Incised valleys are important stratigraphic elements and act as hydrocarbon reservoirs and aquifers. This study seeks to expand upon the current model by describing the facies variability within a single incised valley fill (IVF) along depositional dip within Upper Cretaceous strata. This will help to document and quantify the internal heterogeneities that occur below seismic resolution which are crucial to the utilization of IVFs in the subsurface.

The Aberdeen Member contains highstand parasequences of nonmarine to shoreface strata of 2 depositional sequences (Kamola and Huntoon, 1992). The younger sequence is truncated by a sequence boundary and overlain by an IVF, the focus of this study. Each of these parasequences includes a shoreface succession which records the progradation of a shoreline into the basin. Overall, the observed segment of the IVF is divided into three categories: fluvially dominated updip, tide dominated downdip, and mixed in the medial portion of the IVF.

IVF outcrops updip are composed of aggradational channel-fill sandstones overlain by thin (cm to <1m thick) low quality coals. These coals indicate wetted, subaerial exposure surfaces on a fluvial floodplain. The valley fill contains 14 flooding surfaces indicating an aggradational nature to the valley fill, consisting of 14 steps, resulting in a complicated parasequence succession.

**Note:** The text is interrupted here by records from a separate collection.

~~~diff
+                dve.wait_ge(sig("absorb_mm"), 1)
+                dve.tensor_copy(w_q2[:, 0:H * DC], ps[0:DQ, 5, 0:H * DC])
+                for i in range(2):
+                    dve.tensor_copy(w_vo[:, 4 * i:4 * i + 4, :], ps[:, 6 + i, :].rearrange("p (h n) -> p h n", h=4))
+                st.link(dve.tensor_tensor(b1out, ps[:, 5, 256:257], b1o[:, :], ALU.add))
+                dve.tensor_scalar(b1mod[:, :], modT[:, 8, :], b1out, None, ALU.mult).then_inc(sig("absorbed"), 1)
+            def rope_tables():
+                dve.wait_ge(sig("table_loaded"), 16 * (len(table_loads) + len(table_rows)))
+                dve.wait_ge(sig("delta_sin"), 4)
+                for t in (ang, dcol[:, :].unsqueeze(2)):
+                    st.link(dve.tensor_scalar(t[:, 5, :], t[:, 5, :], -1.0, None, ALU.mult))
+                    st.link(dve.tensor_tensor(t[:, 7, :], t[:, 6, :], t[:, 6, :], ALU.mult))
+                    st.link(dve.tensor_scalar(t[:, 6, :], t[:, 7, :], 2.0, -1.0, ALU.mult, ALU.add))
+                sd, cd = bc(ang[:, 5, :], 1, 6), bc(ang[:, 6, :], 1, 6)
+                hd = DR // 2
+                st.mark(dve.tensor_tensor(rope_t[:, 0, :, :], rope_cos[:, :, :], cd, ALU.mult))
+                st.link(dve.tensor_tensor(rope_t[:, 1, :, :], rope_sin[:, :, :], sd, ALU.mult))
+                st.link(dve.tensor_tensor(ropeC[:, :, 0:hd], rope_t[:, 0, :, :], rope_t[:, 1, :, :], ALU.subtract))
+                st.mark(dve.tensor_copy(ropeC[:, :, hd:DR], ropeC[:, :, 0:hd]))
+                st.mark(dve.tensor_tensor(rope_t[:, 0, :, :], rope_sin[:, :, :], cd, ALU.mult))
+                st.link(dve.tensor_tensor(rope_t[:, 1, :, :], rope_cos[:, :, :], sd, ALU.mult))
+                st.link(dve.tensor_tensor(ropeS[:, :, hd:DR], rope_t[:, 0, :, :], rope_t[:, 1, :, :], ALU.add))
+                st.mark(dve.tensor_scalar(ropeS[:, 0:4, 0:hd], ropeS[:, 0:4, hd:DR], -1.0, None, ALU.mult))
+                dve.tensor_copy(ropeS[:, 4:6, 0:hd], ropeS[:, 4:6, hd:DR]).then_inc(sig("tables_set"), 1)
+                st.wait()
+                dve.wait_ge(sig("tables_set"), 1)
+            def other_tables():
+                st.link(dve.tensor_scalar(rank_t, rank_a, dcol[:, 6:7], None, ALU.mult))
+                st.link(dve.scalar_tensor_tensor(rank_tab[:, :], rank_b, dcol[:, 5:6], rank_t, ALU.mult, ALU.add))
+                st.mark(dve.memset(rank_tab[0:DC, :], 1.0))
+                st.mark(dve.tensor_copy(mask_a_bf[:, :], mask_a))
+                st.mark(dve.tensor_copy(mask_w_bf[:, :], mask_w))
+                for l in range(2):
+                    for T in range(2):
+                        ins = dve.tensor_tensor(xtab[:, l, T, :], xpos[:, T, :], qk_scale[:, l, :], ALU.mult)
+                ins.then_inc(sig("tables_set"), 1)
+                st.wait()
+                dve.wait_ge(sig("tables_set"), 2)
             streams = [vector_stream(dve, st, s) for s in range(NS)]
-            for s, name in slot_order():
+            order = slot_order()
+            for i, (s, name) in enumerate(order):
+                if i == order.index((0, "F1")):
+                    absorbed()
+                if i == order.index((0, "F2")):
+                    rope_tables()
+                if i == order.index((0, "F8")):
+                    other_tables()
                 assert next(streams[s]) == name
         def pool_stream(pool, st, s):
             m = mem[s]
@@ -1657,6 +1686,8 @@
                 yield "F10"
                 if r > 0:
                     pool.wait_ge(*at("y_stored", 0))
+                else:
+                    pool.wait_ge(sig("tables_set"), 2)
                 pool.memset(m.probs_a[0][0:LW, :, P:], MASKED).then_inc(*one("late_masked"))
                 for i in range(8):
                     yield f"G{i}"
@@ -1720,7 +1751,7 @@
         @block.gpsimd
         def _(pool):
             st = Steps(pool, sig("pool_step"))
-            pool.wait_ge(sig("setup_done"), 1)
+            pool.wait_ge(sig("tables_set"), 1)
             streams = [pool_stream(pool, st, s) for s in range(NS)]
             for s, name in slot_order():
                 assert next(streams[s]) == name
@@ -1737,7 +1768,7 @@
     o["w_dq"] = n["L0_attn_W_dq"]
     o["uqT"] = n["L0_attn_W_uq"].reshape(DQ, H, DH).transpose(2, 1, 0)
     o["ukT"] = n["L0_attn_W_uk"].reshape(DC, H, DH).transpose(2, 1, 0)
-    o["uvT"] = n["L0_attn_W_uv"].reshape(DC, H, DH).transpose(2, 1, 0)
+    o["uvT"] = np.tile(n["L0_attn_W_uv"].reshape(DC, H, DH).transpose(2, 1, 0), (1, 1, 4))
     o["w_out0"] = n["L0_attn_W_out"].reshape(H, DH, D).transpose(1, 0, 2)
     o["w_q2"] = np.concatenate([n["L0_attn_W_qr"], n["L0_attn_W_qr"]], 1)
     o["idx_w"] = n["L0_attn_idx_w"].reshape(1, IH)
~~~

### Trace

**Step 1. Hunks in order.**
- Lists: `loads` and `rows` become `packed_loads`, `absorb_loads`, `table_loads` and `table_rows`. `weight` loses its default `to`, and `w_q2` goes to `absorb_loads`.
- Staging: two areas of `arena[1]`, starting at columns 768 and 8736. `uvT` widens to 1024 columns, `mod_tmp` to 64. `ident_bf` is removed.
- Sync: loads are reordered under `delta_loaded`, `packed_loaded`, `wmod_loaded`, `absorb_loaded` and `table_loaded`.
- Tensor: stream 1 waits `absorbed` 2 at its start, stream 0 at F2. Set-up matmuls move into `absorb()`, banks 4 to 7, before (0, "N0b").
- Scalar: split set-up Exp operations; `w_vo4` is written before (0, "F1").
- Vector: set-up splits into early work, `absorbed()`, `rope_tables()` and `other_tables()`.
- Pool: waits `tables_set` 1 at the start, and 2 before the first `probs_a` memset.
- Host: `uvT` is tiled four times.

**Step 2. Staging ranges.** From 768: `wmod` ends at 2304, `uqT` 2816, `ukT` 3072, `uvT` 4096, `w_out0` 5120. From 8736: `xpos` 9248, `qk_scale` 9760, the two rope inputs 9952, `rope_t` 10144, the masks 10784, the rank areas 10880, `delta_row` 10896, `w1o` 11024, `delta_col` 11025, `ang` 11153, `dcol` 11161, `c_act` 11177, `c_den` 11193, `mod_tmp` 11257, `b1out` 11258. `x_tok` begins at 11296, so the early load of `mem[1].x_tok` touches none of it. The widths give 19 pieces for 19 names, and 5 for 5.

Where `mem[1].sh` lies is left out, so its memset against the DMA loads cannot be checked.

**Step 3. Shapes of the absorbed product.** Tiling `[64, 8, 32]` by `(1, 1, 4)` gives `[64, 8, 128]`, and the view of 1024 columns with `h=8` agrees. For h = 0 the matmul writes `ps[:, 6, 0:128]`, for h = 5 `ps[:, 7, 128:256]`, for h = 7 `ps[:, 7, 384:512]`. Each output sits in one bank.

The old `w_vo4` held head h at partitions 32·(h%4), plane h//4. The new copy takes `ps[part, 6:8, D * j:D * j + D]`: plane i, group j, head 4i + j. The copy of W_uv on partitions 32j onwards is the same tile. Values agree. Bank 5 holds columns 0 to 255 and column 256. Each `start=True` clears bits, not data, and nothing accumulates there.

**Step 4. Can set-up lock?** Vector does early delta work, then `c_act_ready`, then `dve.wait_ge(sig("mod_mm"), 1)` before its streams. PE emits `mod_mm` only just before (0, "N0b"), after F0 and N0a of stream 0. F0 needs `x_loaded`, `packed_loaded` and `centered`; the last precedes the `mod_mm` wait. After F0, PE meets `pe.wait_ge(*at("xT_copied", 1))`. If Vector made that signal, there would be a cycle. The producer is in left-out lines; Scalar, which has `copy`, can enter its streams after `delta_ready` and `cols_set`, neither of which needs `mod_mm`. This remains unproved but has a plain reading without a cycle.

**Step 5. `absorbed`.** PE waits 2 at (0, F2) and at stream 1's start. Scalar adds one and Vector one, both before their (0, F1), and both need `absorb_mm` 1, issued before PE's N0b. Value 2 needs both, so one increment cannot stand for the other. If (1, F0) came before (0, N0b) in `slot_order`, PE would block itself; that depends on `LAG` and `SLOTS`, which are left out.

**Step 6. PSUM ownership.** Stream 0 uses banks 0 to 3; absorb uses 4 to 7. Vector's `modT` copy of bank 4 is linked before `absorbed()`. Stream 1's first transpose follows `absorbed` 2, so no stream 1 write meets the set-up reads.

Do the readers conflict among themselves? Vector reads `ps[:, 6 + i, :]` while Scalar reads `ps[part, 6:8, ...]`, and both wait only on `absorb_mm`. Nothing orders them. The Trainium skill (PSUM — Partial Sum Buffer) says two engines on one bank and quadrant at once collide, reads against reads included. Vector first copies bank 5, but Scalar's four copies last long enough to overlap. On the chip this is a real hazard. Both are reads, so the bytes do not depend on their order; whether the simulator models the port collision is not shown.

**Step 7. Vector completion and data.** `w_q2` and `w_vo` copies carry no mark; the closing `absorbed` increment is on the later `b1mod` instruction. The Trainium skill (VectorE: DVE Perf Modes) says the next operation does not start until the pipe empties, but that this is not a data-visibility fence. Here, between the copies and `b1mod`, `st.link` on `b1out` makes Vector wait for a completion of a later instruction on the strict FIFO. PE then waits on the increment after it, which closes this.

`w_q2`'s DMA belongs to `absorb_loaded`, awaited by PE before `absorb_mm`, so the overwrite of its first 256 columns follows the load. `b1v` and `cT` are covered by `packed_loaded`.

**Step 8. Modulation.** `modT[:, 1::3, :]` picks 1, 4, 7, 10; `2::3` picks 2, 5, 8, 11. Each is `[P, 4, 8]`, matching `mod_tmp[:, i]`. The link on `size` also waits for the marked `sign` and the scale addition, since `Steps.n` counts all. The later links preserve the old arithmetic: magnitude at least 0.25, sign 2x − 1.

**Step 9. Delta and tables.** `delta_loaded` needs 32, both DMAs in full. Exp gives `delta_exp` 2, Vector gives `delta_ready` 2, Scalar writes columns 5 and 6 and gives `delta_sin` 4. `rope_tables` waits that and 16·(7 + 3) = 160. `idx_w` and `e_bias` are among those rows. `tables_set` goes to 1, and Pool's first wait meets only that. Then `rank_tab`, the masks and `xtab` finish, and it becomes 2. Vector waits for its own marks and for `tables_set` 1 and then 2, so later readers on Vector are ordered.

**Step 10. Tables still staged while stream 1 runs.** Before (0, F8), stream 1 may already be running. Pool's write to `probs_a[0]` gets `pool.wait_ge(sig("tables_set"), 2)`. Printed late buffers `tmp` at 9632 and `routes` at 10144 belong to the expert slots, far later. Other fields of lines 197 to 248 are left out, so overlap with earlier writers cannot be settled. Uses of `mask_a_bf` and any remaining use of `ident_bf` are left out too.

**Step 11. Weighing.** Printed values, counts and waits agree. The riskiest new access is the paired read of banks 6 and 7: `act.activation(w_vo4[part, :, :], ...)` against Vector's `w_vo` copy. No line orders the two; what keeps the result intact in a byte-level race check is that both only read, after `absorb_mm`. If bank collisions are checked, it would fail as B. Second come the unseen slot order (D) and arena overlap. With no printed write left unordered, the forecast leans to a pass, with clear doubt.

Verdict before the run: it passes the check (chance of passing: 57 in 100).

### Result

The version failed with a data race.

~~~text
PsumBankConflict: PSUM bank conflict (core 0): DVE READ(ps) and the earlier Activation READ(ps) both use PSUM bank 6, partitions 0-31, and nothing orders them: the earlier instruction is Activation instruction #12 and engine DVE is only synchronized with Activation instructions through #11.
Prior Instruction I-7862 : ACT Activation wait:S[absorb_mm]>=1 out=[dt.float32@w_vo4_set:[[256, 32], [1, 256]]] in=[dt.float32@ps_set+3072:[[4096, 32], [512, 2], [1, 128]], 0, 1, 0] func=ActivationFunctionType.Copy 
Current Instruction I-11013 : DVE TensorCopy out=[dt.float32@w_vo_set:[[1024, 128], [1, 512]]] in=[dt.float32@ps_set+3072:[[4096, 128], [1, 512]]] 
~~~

Down depositional dip, tide dominated facies directly overlie a sequence boundary which juxtaposes tidal strata over lower shoreface hummocky cross strata of the youngest shoreface in the Aberdeen Member. Four parasequences are identified within the valley fill at the tidal type locality, each averaging 2m in thickness. Each parasequence contains a variety of tidal indicators and complex association of sedimentary structures. Parasequences generally coarsen upwards, can show aggradational fill, and often initiate with estuarine-floor mud at the base of the succession. Parasequence thickness of 2 m indicates periodic base-level rises of around 2m, which is interpreted to reflect eustatic rise.

It is crucial to characterize the depositional environments and partitioning within an IVF as these details are not resolvable in traditional seismic data, These complexities, however, can have profound impacts on reservoir and aquifer quality in the IVF.